All abusive relationships begin between two individuals that believe they are both in love and that they can meet each other’s varied needs. But over time several negative things occur. First, the parameters of the relationship are subtly changed to the disadvantage of one of the parties. Second, that party becomes less and less capable of recognizing what is happening to them and breaking free of the abuser. So perfectly independent and emotionally stable men and women can in theory become shells of their former selves after being trapped in an inescapable web of abuse that, sadly, they come to believe that they deserve. This is a good metaphor for Winner’s own formulation of the control problem. Technology can be “autonomous” in the sense that humans may enter into relationships with technologies with the goal of improving their lives. However in reality people end up finding themselves hopelessly dependent on the technologies and deprived of any meaningful control or agency over them. The reader may see why I have repeatedly referred to this as the darkest conception of the control problem. It is quiet, subtle, and non-dramatic yet nonetheless utterly bleak and hopeless, and I do not do justice to this bleakness in summarizing it. It suggests that we may not be able to do any meaningful a priori or a posteriori problem formalization and mitigation – unlike either the basic systems control theory or the social constructivist alternative.
Technology eludes control not because machines grow more powerful than their creators, but because the very inherent relationship between humans and technology creates the possibility of technology subverting human civilization towards its maintenance and upkeep regardless of human welfare. A mundane example of this occurs with “operant conditioning by software.” All software has bugs, and users eventually adapt their behavior around the bugs to the point where they forget that the bugs are unintended consequences of the software. Bugs become features, and rather than software meeting the needs of the user the user has to meet the needs of the software. I will further elaborate on the example of information technology by illustrating a more perverse version of this problem with a domain I often write about – the military. Military organizations may adapt IT to become more agile, flexible, and decentralized. But in practice the opposite often occurs. Decision-making is centralized because generals cannot resist the temptation of commanding corporals by video-link. The complexity and fragility of sophisticated command and control systems makes decision-makers more cautious because they have to anticipate the consequences of delegating agency to machines. Training users on cumbersome military systems becomes so dysfunctional that it actually interferes with normal military career paths.

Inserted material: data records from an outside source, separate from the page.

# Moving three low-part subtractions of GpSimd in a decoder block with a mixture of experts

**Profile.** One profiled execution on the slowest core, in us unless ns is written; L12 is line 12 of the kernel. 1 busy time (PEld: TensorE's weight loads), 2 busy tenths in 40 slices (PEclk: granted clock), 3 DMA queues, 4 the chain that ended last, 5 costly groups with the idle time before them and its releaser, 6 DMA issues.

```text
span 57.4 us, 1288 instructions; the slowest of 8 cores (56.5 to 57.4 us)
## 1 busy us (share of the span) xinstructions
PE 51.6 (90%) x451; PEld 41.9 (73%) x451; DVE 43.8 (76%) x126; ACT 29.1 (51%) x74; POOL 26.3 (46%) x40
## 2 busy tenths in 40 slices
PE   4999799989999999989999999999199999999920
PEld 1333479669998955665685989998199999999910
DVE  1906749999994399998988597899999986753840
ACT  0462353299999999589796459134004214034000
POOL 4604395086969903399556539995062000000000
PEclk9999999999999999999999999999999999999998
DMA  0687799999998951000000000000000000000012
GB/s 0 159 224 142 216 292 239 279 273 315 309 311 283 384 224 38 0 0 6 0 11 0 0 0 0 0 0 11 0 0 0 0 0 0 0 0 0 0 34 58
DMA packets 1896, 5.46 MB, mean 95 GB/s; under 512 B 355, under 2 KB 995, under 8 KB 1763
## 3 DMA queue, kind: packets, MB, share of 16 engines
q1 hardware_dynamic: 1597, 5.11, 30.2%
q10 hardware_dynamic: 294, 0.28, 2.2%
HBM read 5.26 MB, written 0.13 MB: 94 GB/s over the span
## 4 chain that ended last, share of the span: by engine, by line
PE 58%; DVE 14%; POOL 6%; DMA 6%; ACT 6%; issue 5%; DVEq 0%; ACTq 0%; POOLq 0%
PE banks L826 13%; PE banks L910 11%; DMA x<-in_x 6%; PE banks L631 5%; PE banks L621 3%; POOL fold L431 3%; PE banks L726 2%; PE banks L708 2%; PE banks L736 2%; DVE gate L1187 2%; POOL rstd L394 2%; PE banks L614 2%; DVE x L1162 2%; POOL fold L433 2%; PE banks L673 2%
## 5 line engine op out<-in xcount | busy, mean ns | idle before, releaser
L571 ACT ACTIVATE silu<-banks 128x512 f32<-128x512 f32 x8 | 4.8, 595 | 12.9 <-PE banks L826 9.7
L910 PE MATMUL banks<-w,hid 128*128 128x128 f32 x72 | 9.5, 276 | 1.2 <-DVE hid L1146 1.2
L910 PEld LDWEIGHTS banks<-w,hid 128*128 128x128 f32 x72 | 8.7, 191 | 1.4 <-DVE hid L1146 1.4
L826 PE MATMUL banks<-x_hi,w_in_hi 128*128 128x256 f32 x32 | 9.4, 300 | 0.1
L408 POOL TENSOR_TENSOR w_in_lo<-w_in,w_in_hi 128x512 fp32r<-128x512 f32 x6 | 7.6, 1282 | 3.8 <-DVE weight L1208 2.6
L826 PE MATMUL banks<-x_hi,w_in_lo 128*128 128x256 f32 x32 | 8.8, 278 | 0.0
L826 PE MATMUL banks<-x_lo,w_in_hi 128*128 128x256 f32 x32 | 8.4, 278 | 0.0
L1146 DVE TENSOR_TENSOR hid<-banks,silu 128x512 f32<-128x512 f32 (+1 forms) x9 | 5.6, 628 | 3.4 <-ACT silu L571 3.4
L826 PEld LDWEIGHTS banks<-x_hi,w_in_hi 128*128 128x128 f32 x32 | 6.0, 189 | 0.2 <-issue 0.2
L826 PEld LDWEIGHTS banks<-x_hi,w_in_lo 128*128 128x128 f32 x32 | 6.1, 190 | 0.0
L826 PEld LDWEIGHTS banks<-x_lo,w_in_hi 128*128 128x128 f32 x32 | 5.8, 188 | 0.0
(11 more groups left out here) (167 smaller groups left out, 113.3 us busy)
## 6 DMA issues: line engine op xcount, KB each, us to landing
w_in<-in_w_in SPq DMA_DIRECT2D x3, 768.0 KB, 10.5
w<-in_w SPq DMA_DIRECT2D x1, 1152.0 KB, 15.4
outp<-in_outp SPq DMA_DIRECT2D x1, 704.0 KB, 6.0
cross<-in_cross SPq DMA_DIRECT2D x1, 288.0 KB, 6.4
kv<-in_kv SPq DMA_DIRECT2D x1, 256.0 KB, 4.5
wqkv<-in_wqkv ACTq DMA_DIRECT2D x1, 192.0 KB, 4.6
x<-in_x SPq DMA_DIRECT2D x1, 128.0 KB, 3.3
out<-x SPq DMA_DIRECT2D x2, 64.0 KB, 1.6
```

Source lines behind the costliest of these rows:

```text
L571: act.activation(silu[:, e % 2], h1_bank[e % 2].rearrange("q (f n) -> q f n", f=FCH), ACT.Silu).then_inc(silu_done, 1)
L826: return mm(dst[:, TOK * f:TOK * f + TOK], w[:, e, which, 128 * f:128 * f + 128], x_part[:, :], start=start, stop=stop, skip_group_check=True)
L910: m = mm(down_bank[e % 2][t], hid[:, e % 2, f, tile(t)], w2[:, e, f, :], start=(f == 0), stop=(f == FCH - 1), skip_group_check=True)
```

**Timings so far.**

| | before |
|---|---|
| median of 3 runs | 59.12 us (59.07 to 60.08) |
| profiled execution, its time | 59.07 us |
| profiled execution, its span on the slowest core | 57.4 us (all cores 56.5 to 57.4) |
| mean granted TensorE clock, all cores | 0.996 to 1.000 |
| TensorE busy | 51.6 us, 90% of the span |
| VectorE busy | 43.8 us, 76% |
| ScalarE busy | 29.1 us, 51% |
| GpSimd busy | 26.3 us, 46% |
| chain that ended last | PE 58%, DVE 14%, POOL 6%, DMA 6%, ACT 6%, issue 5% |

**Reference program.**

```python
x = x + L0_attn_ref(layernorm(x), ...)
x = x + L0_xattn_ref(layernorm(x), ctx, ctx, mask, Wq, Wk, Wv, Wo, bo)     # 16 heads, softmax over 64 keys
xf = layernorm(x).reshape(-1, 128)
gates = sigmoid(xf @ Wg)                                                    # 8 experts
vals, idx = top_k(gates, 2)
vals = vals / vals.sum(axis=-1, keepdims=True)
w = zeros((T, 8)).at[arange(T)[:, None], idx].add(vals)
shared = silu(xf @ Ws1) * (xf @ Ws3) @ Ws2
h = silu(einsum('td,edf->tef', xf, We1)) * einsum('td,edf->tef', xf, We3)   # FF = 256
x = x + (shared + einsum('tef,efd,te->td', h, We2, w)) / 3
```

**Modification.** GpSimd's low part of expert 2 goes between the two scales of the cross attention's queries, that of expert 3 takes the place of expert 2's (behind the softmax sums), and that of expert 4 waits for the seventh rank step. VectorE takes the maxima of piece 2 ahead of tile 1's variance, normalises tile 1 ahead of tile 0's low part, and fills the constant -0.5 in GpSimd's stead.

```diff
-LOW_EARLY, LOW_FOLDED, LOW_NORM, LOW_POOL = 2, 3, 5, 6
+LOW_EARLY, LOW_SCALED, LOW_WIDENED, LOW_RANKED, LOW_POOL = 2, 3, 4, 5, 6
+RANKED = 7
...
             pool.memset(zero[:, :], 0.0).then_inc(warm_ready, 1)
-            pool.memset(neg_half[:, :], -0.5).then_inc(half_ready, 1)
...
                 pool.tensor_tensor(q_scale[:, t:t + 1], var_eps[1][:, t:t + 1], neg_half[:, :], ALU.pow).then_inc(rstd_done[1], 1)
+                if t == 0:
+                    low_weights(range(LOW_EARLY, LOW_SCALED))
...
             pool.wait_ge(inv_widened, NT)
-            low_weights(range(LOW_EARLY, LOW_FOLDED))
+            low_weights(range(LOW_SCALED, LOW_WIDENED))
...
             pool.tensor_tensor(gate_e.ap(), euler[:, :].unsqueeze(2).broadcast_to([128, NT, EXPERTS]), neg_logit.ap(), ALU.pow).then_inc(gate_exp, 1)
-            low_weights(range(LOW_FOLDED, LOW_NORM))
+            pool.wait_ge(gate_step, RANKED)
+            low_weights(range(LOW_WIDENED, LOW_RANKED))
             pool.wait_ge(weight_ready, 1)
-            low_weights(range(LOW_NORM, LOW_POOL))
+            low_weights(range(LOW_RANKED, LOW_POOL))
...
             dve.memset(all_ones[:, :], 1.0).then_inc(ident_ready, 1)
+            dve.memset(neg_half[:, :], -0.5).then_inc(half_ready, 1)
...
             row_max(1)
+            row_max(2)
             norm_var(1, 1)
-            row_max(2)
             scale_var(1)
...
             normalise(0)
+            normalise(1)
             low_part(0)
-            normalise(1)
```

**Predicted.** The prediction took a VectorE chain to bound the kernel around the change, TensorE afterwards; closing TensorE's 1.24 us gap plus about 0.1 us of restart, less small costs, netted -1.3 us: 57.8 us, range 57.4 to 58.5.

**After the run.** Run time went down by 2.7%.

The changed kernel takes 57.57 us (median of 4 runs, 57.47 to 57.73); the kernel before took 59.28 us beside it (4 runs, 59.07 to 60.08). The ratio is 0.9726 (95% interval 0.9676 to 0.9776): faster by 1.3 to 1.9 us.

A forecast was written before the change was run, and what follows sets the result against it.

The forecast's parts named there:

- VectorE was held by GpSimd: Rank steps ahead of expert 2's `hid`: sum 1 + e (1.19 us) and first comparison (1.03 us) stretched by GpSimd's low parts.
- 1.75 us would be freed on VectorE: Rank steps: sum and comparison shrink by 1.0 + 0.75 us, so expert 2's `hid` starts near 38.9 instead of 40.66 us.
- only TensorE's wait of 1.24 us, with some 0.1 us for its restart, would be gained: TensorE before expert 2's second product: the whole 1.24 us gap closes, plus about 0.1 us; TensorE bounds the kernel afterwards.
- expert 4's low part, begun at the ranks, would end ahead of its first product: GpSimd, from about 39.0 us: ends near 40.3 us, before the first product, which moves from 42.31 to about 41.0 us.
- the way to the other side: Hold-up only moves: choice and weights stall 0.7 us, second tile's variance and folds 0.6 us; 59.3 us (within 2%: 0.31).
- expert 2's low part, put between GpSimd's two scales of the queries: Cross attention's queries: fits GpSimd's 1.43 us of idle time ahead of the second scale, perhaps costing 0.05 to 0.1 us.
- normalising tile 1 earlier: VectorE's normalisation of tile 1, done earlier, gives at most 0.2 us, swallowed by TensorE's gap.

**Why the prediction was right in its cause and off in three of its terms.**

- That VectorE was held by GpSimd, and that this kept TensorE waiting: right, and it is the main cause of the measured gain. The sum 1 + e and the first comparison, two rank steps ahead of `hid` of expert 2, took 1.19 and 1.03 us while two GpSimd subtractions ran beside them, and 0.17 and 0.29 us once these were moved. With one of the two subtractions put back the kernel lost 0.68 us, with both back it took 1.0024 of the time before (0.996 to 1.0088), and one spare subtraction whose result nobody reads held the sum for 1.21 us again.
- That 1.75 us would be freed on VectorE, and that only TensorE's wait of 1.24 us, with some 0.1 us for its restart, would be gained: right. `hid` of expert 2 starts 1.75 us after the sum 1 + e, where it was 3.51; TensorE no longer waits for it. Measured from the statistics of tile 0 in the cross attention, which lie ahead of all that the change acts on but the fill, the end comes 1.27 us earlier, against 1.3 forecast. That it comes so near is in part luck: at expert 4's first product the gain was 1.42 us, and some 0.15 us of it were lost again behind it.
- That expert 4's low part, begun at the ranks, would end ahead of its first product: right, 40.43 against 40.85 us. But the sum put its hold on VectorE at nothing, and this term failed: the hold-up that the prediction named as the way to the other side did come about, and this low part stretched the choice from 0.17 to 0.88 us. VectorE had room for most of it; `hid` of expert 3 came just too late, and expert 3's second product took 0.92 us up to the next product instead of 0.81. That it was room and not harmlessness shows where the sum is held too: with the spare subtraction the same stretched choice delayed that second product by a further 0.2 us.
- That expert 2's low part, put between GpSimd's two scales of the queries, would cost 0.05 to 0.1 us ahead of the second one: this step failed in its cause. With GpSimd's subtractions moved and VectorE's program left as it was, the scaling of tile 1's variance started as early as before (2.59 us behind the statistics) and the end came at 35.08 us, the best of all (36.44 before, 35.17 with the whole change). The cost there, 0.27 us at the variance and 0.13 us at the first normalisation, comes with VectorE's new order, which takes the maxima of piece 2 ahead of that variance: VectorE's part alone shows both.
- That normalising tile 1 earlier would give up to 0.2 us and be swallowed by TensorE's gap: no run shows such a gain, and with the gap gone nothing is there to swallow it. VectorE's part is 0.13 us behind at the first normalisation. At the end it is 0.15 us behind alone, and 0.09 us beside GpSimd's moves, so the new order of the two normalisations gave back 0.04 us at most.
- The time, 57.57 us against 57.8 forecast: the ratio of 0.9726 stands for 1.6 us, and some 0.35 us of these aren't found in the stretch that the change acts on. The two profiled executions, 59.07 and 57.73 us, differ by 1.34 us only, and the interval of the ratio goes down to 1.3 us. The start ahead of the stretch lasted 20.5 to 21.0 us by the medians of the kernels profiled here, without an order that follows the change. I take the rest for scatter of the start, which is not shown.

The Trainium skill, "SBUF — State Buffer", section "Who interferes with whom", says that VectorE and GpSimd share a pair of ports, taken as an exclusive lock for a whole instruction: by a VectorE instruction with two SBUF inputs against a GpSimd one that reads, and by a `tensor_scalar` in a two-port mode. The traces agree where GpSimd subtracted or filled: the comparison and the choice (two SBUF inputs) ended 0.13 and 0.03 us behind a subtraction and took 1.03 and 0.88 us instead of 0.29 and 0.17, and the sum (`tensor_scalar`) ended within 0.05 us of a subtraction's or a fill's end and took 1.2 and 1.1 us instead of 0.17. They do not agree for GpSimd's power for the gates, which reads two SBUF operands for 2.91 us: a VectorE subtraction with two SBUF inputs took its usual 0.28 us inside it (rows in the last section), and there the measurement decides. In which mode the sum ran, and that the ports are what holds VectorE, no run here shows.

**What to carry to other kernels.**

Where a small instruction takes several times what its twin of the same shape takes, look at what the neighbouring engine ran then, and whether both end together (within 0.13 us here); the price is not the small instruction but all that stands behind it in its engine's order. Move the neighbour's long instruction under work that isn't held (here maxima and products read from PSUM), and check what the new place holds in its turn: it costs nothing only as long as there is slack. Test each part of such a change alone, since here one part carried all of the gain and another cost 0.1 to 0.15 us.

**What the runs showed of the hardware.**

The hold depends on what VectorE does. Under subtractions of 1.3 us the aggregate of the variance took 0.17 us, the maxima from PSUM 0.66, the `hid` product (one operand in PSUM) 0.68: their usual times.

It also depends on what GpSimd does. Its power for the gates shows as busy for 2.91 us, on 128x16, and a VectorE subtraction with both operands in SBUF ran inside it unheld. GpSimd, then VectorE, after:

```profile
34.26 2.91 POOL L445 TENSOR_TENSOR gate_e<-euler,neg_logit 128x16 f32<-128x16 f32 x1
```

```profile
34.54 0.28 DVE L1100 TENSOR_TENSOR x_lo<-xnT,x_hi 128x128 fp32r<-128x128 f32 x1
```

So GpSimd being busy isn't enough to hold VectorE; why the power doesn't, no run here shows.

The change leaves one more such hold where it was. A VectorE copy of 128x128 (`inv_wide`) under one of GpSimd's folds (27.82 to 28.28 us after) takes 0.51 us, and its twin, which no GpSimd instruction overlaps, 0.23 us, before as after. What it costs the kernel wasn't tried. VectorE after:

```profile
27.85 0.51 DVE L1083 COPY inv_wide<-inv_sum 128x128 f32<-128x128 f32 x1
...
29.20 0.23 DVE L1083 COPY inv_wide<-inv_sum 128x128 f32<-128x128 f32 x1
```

To make matters worse, the massive, sprawling, and insecure military computer systems themselves become targets for enemy action, raising the specter of hackers powering down sophisticated weapons and leaving their users totally helpless. Even without cyber attack, the machine warfare complex becomes so big, convoluted, and powerful that military operations become cognitively too taxing for human operators to manage – ever more elaborate feats of physiological and mental endurance become increasingly necessary to manage the swarm of machine weapons. In sum, because engagements in both cases increasingly occur at “machine speed”, military analysts tell their civilian bosses that the only way to fight back is to delegate even more control to machines in order to fight back. It is remarkable observing this process how consistent it is with the hypothesis that some Skynet-like entity is manipulating the military into subordinating strategic-tactical needs to the aim of making proto-Skynet more powerful. But no such proto-Skynet exists. All of this is a function of how the unintended consequences of complex technologies become cumulative and self-reinforcing, perhaps beyond the point of no return. No proto-Skynet need exist, Winner would likely observe. For all practical purposes human beings have behaved as if it were manipulating them, but doing so entirely of their own free will.
As much as we would like to externalize the problem of autonomous technology, at the end we must conclude that it is our own individual and collective weaknesses that give it such power over us. I leave the reader on this rather ominous note not because there is nothing more I could say about the technological control problem but rather because I have said far more than enough for one post. This post is many thousands of words too many. Nonetheless, I still feel I have but scratched the surface of the problems in question, crudely rendered complicated debates, or have been too loose with my terminology and assumptions. This is the problem of writing anything about technology. It’s hard to know where technology begins and ends, and given how many things influence or are influenced by technology where one should bound any definition of technology itself. So do not despair! All is not lost for us smelly apes. In future posts I shall describe some things that gloomy ruminations of control over technology leave out. I shall also enumerate why, no matter how bleak it may seem, we are far more powerful than we believe when it comes to our machines. For what it is worth, I hope this post has clarified for you the basic debates of what it means for humans to control technology, or the very minimum left you more knowledgeable about it than you were before you read it.
Crime Pays But Botany Doesn't
WARNING ⚠ : THIS EPISODE SHOWS IMAGES THAT ARE AN UTTER BUMMER. Thin-skinned, easily-upset viewers will want to pass.
Botanizing a Toilet:
The bleak barren wasteland of neglected urban infrastructure serves as an example of an ecological phenomenon known as "primary succession", however the cast includes a patchwork of non-native species from all over the globe. What plant species are able to thrive amidst the homeless camps, human bleakness (wealth disparity 101), garbage and concrete? Join CPBBD as we explore the ecology of garbage, concrete and urine.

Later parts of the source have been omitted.